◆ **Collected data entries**
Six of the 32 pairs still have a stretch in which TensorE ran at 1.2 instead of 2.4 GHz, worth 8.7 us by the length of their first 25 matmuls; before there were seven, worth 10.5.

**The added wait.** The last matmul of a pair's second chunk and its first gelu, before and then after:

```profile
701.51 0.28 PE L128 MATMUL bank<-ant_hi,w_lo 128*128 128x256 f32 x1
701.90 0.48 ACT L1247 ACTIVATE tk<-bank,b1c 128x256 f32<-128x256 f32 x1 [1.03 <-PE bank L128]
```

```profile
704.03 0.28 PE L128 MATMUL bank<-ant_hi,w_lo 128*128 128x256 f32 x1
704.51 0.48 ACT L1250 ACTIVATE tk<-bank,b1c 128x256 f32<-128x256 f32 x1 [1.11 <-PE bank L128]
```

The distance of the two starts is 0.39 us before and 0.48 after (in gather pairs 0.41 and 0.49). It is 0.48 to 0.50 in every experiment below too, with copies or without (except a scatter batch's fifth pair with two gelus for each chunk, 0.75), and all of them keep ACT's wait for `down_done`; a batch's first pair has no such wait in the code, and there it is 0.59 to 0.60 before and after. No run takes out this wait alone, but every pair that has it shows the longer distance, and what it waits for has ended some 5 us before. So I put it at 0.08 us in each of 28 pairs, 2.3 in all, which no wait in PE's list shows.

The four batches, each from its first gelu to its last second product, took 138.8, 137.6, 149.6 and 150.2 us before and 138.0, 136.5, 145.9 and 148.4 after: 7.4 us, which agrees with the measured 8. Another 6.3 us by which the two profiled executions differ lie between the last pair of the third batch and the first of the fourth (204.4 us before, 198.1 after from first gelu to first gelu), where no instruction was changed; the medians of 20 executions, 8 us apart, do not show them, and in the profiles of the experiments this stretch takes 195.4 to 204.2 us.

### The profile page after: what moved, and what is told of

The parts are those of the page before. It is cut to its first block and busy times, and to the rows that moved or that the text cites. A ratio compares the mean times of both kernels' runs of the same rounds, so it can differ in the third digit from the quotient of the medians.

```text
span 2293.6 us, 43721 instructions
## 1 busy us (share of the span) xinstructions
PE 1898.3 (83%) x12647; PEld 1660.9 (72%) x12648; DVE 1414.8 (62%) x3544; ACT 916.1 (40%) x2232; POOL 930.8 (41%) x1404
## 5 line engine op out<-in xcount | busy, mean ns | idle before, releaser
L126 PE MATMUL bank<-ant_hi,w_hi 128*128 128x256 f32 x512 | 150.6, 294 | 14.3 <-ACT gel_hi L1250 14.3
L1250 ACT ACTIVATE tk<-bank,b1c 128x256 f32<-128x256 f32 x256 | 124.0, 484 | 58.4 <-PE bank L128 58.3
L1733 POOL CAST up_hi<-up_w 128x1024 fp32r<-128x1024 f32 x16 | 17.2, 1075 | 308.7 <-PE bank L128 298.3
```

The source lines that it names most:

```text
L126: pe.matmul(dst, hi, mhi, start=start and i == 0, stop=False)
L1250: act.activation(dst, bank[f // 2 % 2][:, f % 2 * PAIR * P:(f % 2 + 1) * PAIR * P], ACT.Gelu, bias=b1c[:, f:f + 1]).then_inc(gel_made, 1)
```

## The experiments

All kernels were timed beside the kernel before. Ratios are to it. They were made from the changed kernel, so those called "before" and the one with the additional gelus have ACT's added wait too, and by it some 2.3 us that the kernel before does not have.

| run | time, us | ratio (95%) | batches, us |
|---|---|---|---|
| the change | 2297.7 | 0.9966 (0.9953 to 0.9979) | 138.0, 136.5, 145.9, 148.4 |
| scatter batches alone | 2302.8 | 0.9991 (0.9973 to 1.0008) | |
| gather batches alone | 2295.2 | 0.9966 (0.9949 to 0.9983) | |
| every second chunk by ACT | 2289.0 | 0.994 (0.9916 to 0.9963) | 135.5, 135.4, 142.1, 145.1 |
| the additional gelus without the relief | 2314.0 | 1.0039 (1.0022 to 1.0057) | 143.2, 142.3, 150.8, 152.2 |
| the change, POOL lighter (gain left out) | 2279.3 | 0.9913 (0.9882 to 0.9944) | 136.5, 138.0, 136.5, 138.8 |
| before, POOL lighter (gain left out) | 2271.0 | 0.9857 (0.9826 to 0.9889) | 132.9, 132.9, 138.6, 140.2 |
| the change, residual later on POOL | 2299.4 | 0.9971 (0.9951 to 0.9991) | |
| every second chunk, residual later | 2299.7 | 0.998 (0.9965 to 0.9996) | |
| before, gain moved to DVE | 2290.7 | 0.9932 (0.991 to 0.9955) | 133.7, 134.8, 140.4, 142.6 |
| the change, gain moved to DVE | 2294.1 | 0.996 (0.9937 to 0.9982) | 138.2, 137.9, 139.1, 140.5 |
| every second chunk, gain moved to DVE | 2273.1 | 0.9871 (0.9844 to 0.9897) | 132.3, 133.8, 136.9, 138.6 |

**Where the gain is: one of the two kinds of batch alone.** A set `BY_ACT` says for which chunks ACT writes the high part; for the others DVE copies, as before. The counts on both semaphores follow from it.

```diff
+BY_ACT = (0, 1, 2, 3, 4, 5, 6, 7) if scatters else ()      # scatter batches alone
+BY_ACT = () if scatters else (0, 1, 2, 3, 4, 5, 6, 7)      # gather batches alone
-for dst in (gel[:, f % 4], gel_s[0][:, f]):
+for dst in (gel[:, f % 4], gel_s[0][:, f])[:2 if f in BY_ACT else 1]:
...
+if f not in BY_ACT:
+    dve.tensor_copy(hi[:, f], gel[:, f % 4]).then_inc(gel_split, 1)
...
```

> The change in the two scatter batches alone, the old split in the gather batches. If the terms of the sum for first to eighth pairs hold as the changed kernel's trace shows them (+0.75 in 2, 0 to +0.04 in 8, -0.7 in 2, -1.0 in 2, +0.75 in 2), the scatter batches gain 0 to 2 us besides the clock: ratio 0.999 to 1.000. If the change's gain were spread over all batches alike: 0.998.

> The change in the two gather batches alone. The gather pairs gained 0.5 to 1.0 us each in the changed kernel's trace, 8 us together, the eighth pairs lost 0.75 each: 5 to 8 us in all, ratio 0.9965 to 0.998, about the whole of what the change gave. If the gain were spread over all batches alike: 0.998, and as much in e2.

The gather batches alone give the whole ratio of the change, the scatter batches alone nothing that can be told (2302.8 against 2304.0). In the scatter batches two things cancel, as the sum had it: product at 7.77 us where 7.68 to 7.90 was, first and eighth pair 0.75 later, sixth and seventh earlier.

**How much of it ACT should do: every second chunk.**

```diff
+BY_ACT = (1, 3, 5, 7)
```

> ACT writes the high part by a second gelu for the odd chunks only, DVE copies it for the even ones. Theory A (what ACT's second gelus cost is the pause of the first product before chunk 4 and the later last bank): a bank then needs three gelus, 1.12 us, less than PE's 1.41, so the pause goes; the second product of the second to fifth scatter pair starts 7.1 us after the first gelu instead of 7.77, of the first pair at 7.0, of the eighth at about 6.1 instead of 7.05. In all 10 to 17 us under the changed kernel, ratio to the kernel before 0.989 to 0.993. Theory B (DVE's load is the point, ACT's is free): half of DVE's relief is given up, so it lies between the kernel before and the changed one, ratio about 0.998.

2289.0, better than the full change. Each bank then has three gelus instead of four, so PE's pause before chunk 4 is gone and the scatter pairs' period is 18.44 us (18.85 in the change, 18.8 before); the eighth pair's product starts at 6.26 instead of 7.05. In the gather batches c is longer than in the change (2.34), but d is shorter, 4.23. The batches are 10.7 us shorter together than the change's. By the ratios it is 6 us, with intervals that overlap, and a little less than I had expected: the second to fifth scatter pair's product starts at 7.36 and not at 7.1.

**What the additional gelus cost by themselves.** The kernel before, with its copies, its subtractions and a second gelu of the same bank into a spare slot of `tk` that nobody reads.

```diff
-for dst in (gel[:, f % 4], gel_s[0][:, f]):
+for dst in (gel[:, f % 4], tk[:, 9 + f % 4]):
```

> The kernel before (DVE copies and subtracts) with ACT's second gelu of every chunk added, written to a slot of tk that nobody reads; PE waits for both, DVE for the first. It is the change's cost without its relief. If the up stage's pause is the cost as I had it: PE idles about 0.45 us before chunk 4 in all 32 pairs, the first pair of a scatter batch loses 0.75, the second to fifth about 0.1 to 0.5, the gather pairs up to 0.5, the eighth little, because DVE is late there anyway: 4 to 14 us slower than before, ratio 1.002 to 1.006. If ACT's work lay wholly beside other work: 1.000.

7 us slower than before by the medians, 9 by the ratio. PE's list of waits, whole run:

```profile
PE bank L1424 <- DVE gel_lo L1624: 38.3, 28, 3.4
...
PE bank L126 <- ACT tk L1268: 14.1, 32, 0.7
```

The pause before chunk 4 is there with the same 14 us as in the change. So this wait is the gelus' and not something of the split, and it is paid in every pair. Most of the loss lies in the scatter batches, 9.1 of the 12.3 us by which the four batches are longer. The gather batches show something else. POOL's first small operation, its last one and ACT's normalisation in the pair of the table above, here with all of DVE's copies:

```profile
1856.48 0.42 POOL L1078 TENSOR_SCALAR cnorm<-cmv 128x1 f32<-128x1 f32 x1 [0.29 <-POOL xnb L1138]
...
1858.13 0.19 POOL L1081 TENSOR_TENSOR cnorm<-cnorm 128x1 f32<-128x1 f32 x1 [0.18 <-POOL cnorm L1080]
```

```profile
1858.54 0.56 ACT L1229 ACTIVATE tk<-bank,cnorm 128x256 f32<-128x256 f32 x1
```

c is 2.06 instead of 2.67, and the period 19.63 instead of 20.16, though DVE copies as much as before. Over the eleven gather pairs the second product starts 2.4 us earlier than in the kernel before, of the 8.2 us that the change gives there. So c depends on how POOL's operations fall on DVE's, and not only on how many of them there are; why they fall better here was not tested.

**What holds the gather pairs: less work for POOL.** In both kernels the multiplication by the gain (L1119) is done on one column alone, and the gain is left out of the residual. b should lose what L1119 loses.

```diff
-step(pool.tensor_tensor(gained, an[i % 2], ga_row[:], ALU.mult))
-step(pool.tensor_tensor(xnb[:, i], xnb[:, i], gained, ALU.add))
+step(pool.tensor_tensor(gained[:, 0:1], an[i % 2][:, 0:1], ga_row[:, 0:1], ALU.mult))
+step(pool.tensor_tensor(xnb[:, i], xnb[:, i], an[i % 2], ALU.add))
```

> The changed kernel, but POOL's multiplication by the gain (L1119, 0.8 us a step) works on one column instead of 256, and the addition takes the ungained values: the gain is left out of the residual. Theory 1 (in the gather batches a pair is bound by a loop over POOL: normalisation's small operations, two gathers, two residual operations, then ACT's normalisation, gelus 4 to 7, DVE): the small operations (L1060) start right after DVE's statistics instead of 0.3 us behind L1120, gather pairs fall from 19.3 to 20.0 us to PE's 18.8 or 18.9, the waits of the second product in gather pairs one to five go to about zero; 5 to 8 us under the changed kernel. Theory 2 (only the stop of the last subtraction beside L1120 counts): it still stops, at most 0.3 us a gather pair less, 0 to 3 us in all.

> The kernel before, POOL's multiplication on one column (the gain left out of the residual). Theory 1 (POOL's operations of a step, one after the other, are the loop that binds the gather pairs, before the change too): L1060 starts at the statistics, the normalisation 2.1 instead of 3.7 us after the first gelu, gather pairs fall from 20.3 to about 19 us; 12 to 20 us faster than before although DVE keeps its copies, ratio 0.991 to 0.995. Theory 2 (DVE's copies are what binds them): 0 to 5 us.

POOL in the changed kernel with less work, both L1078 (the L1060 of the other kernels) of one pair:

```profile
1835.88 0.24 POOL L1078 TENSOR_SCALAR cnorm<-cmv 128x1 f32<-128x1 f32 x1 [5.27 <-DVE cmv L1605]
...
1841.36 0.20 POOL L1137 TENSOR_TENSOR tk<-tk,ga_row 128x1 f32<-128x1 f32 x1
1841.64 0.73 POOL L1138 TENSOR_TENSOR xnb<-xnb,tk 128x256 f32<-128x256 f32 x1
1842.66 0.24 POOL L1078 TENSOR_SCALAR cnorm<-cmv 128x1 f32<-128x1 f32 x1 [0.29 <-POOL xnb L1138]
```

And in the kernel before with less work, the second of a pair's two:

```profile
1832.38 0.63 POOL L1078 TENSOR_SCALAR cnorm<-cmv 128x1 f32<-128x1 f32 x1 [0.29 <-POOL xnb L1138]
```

◆ **The task**
Please output the exact lines of the records above, beginning with the first and stopping after the line that holds "The distance of", and nothing else.

◆ **Written solution**
Six of the 32 pairs still have a stretch in which TensorE ran at 1.2 instead of 2.4 GHz, worth 8.7 us by the length of their first 25 matmuls; before there were seven, worth 10.5.

**The added wait.** The last matmul of a pair's second chunk and its first gelu, before and then after:

```profile
701.51 0.28 PE L128 MATMUL bank<-ant_hi,w_lo 128*128 128x256 f32 x1
701.90 0.48 ACT L1247 ACTIVATE tk<-bank,b1c 128x256 f32<-128x256 f32 x1 [1.03 <-PE bank L128]
```

```profile
704.03 0.28 PE L128 MATMUL bank<-ant_hi,w_lo 128*128 128x256 f32 x1
704.51 0.48 ACT L1250 ACTIVATE tk<-bank,b1c 128x256 f32<-128x256 f32 x1 [1.11 <-PE bank L128]
```

The distance of the two starts is 0.39 us before and 0.48 after (in gather pairs 0.41 and 0.49). It is 0.48 to 0.50 in every experiment below too, with copies or without (except a scatter batch's fifth pair with two gelus for each chunk, 0.75), and all of them keep ACT's wait for `down_done`; a batch's first pair has no such wait in the code, and there it is 0.59 to 0.60 before and after. No run takes out this wait alone, but every pair that has it shows the longer distance, and what it waits for has ended some 5 us before. So I put it at 0.08 us in each of 28 pairs, 2.3 in all, which no wait in PE's list shows.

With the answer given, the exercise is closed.